A notable Quiroga in the history of New Spain was Bishop Vasco de Quiroga (1470–1565). He was famous for his personal crusade to aid the conquered peoples of Mexico.

Rodrigo De Quiroga Lopez De Sober (1512) traveled to Chile in an expedition of conquest in the year 1540. He became one of the founders of the city of Santiago. He served the role of Mayor of Santiago in 1548, 1558, and 1560. He Founded the Convent of Merced as a burial site for his future descendants and families. Rodrigo held many titles throughout his later years and died on February 25, 1580. He had an illegitimate daughter by the name of Isabel De Quiroga. He later married the mother Inés Suarez who was the first Spanish woman to arrive in Chile. Inés had been the faithful companion of Pedro Valdivia who led the expedition to Chile in 1540.

Several Quirogas traveled to Chile in expeditions and later the house of Quiroga expanded through Chile as many of those travelers settled and created new branches. The most well known was Rodrigo De Quiroga, Mayor of Santiago in the late 16th century. Many Quirogas in Chile followed in his footsteps and became mayors of other cities throughout Chile in the 17th century.
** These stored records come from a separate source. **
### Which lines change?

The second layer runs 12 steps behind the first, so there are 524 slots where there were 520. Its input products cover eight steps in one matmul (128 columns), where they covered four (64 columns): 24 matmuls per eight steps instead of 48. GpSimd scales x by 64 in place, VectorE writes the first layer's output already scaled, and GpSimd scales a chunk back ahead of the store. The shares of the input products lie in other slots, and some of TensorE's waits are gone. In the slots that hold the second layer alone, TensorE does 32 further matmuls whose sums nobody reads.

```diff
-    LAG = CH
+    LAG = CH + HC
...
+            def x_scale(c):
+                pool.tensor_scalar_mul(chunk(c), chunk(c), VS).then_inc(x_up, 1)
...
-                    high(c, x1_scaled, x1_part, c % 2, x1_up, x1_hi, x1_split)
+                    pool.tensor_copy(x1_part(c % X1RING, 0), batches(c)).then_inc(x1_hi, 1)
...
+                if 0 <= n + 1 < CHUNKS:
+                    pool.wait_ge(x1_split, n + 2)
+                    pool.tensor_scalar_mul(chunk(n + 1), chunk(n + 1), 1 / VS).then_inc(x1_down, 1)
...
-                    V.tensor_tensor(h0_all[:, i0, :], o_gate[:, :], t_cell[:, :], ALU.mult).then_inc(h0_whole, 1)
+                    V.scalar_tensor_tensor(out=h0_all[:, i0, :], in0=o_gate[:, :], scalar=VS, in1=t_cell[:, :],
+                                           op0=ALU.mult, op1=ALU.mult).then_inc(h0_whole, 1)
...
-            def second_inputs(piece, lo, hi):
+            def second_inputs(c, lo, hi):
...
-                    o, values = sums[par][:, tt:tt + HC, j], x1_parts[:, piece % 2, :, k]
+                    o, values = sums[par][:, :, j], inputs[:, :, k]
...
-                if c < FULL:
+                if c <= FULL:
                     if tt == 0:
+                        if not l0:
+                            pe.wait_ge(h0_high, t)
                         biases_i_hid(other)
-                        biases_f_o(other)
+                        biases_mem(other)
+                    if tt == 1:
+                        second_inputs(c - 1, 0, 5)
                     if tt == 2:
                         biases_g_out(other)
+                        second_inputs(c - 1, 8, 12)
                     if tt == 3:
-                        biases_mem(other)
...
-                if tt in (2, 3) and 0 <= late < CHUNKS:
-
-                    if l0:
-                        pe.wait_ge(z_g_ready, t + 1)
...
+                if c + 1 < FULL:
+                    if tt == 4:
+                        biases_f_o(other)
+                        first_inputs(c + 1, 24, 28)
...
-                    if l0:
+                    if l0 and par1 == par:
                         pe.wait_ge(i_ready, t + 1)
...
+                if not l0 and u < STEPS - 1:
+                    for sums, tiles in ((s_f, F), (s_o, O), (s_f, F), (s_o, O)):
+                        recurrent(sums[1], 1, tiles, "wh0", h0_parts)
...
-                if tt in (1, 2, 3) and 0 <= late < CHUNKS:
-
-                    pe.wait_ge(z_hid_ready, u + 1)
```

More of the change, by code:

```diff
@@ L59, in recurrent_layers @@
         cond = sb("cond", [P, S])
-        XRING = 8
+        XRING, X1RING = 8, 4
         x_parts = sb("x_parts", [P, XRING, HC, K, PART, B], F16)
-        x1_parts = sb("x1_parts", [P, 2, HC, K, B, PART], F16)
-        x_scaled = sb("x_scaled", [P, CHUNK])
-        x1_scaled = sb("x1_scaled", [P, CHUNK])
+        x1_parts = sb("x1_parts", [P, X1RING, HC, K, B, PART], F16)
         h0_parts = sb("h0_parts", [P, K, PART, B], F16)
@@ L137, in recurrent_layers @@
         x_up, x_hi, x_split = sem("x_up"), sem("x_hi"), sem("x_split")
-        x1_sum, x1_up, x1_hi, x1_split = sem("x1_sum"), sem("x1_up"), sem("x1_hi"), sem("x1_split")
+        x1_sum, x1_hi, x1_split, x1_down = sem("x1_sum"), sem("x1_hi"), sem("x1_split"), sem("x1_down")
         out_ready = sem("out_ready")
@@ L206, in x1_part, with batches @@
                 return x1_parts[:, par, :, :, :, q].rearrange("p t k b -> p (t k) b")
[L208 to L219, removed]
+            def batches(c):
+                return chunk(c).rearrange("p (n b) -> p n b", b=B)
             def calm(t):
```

In 1557 Juan De Losada y Quiroga traveled to Chile and became Governor of Ciudad De Los Confines (1560–1563), Constable Major of Santiago (1566). He was knighted to Knight of the Order of Santiago. As a general, he commanded the 500 reinforcements in the Battle of Arauco (1574) and died on May 19, 1575, aboard the ship Angel Gabriel in the gulf of the Island of Santo Domingo en route to Chile.

His nephew Nicolás De Quiroga was on that expedition of 1575. Nicolás was promoted to the rank of captain in 1579, 2nd lieutenant major in 1580, and later served as a High Justice. He was married in 1581 to Ana Farra Ferris De Gamboa, and the two of them helped to propagate the Quiroga name throughout Chile. Nicolás was also a patron to the Convent of Merced.

Another notable Quiroga was born in 1878 in the river town of Salto, Uruguay; his name was Horacio Quiroga. By the year 1900, the 22-year-old was already published in various literary journals. Horacio published many stories, including the following English translated anthologies The Decapitated Chicken and Other Stories, South American Jungle Tales, and The Exile and Other Stories. Horacio was operated for prostate cancer in late 1936 and committed suicide a few months later.